So you'd say something like, you'd say, if you've got any problems at all, if you feel hurt or upset about anything, come to me, come to the teachers, come to the staff and we'll help you.
But sometimes, right, now sometimes that's important because if someone's genuinely been bullied or there's something going on, you need to have those mechanisms in place.
But on the other hand, if someone comes to you and says, oh, they said something mean and so therefore I'm crying about it, I've done all this sort of stuff.
But you just, at some point, you've got to be able to say, look, just get over yourself, right?
Pull yourself together.
You do have to be able to say that.
And the problem is it's becoming harder and harder to do that with kids at the moment because of the education policies as they stand.
So we've, we're speaking before your comedy night, which is once a month at the Backyard Comedy Club in Bethel Green in East London. - Okay.
And I'm feeling obviously very unsafe because I know that this is kind of quite a rough neighbourhood.
I'm presuming I'm going to have some laughs.
Tell me...
Your comedians are quite right-wing or ish?
No, this is something that's...
When we set up the night, it's called Comedy Unleashed, right?
And when we set up the night, the idea was that I'd been on the circuit for a long time, and of late, only the past couple of years, by the way, but of late, I've seen a kind of homogeneity on the circuit, so...
A lot of jokes about how Brexit voters are stupid and racist.
A lot of jokes about how Donald Trump is orange and has small hands.
And look, there's places for jokes like that.
I don't care who you...
Where?
No, it's fine.
It's fine.
What, in stupid world?
I can't...
Look, do you know what?
There is...
I don't...
I think...
Radio 4 is the place where...
Well, there you go.
But I think anything should be a target, and particularly people in power like Donald Trump.
Of course he should be mocked, right?
But my problem is that when everyone's doing the same thing, there's a kind of supply and demand issue there, and it gets a bit boring.
So all I was saying was, you know, it's okay.
To be a bit more experimental, I thought we'd have a night where...
Because I know for a fact that a lot of comedians, they worry about offending people now, and so they self-censor.
Because if they're perceived to be an offensive comedian, they get branded an edgelord, whatever the fuck that means.
They get called...
They won't get rebooked.
They jeopardise their chances of getting on TV. So what they do is they play it safe and everyone ends up sounding a bit bland.
So what I was saying is the art form has never been pushed forward by people not taking risks.
So we'll set up a night and we'll say, don't, it's not a safe space.
We don't believe comedy should be a safe space.
Do what you want.
Push the boundaries.
That doesn't mean that we only get right-wing comics, but it was interpreted that way.
You know, people would say, like, we had the Sunday Telegraph wrote an article saying free speech comedy night.

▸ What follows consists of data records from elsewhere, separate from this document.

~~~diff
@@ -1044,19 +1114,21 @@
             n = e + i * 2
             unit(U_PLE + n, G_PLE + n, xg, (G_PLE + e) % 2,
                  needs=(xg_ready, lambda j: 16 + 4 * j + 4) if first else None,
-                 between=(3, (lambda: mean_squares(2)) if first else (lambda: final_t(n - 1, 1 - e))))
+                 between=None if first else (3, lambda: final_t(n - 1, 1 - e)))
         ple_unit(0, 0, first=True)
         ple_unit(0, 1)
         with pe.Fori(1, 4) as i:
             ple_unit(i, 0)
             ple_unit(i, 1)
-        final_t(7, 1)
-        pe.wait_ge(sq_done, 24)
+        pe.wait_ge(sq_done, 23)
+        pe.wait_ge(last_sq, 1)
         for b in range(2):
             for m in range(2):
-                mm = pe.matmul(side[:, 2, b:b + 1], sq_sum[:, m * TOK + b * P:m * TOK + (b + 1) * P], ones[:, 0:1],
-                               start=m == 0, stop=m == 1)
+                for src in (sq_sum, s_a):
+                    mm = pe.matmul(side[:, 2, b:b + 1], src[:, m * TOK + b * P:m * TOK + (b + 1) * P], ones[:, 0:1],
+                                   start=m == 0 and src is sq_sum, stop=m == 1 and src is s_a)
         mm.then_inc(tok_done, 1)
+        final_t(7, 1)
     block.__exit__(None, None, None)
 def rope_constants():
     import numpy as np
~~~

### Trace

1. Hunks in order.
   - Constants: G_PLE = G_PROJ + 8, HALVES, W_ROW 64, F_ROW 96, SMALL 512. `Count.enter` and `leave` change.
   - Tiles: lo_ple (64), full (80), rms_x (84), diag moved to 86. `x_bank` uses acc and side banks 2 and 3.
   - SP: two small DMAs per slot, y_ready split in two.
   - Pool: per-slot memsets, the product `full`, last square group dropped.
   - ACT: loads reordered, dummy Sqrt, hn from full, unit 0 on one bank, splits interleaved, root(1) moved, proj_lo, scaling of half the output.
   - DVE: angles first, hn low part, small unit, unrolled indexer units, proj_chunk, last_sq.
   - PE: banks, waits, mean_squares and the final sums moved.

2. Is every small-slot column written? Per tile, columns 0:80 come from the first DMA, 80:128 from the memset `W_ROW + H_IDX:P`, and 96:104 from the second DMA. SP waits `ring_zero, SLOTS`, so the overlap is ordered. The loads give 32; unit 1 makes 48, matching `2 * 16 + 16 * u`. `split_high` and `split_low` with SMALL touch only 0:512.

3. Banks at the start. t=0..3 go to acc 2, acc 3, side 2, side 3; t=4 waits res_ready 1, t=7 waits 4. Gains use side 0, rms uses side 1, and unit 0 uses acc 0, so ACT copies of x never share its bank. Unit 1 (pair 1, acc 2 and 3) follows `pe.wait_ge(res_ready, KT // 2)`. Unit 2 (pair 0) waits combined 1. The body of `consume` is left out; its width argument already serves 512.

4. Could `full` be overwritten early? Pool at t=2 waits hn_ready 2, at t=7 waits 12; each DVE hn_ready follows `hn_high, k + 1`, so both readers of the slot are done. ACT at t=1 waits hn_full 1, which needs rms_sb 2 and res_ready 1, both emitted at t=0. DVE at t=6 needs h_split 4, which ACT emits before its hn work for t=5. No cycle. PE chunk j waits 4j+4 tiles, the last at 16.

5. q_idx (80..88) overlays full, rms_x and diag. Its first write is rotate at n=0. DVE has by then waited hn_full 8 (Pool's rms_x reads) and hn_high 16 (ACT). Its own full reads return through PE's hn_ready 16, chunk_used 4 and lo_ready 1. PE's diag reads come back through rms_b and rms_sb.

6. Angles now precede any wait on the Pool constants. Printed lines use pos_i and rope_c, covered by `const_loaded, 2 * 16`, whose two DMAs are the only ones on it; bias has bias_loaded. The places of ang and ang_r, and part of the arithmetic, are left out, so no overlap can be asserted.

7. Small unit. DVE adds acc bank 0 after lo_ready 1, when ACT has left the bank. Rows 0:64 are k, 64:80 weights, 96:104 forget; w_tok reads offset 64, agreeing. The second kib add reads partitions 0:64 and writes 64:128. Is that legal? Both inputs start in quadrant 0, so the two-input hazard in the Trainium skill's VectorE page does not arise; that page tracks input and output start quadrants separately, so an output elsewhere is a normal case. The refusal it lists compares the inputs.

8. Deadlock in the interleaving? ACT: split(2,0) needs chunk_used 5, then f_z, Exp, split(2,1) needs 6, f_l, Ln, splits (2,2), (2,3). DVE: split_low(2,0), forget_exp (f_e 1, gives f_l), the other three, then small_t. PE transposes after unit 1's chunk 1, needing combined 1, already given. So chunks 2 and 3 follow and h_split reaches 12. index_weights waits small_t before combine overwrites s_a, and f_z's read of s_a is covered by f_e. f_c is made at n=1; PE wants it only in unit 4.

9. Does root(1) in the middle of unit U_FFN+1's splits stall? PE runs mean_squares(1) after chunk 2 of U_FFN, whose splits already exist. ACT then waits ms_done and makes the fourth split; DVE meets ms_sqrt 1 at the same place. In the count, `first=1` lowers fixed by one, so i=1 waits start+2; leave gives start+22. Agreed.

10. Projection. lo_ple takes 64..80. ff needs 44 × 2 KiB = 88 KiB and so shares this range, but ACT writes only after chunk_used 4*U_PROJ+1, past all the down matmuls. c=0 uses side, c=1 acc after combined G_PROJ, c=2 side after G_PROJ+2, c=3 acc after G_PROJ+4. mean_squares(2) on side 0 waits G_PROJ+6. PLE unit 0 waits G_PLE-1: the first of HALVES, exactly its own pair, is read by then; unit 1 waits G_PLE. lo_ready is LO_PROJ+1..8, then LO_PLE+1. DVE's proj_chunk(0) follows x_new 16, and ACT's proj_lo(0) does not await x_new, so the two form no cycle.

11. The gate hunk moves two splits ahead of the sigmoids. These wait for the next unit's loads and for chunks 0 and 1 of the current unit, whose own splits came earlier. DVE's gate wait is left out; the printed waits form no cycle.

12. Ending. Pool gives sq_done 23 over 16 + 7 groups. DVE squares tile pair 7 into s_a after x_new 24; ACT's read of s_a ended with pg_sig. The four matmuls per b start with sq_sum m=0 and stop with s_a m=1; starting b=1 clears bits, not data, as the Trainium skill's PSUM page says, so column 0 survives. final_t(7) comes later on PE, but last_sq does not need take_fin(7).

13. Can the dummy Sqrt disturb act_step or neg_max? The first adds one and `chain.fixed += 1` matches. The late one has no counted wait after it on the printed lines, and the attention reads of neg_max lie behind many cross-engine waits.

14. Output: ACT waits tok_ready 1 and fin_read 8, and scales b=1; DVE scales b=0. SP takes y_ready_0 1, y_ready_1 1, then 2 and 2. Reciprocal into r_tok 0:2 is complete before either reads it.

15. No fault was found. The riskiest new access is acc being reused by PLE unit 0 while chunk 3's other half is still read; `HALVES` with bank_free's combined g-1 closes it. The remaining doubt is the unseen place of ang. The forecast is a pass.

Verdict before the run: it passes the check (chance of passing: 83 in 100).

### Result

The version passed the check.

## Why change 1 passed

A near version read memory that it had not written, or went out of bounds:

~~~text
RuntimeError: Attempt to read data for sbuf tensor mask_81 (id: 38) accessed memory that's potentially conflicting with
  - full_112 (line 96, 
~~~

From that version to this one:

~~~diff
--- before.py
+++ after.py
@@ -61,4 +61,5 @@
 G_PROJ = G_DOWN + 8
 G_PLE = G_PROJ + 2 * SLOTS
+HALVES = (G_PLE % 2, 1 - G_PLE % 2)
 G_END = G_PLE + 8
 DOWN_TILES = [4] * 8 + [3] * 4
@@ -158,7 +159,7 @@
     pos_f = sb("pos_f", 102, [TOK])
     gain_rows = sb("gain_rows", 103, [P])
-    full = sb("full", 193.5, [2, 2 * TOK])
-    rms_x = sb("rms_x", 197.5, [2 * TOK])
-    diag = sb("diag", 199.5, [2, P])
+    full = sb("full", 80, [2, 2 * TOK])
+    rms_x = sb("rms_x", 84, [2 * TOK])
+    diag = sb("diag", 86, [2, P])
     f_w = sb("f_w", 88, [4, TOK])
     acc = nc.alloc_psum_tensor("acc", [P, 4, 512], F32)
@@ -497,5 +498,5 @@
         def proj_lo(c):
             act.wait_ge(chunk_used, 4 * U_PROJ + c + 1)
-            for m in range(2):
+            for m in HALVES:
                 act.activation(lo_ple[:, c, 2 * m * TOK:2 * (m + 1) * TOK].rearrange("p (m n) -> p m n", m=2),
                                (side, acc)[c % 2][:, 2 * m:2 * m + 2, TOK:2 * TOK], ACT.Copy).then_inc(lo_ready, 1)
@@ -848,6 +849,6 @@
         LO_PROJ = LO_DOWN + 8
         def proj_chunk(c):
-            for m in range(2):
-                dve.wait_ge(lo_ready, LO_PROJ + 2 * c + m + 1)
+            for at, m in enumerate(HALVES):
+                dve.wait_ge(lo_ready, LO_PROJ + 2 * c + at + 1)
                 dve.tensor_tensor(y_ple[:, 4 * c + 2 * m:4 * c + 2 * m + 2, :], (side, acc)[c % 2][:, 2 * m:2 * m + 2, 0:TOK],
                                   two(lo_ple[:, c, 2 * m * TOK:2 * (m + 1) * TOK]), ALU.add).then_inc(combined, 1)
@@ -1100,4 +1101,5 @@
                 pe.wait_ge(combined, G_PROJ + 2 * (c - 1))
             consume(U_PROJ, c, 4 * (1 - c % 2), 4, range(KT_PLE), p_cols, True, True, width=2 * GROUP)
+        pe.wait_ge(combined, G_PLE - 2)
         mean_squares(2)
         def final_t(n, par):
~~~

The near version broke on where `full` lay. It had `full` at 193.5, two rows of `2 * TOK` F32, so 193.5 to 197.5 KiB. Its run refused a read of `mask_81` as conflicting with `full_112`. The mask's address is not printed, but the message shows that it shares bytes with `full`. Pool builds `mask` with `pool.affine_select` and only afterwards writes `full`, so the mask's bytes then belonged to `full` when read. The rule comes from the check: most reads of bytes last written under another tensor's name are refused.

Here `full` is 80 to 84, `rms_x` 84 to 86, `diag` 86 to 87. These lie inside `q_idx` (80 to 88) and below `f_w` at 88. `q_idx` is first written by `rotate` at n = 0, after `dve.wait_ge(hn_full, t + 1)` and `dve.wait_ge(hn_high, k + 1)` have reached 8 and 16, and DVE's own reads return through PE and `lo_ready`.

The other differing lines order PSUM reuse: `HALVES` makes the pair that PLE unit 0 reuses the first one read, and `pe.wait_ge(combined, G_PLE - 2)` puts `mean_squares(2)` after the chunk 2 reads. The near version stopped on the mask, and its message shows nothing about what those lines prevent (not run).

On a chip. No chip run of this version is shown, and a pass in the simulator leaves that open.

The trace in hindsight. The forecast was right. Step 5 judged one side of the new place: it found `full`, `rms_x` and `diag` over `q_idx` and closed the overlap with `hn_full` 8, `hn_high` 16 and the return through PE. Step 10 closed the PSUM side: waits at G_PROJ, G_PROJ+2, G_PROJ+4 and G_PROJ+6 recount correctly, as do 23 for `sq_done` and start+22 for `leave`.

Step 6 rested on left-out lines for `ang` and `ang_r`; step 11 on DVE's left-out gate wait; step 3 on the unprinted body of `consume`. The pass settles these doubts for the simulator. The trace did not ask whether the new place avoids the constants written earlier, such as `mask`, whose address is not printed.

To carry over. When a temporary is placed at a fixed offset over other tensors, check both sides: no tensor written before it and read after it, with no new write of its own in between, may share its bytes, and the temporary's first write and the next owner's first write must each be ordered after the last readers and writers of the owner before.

Finally, we've got a right-wing comedy night.
I was like, no, it's not.
We have left-wing comics.
We have right-wing comics.
We have a mix in the audience of political backgrounds.
It's genuinely weird.
When I did my last Edinburgh show, which was a pro-Brexit, left-wing pro-Brexit Edinburgh show, virtually no one in the audience would admit to voting leave.
When I did the Jonathan Pye tour...
And I was doing the support.
I would always ask the audience, so who voted Leave?
Silence.
In a room full of 3,000 people, by the way, night after night.
Very few.
And obviously that can't be true.
What that tells you is there's now a stigma attached to a certain political mindset.
And we would say, in this room, what you'll find is, it's probably half and half, and they'll admit it.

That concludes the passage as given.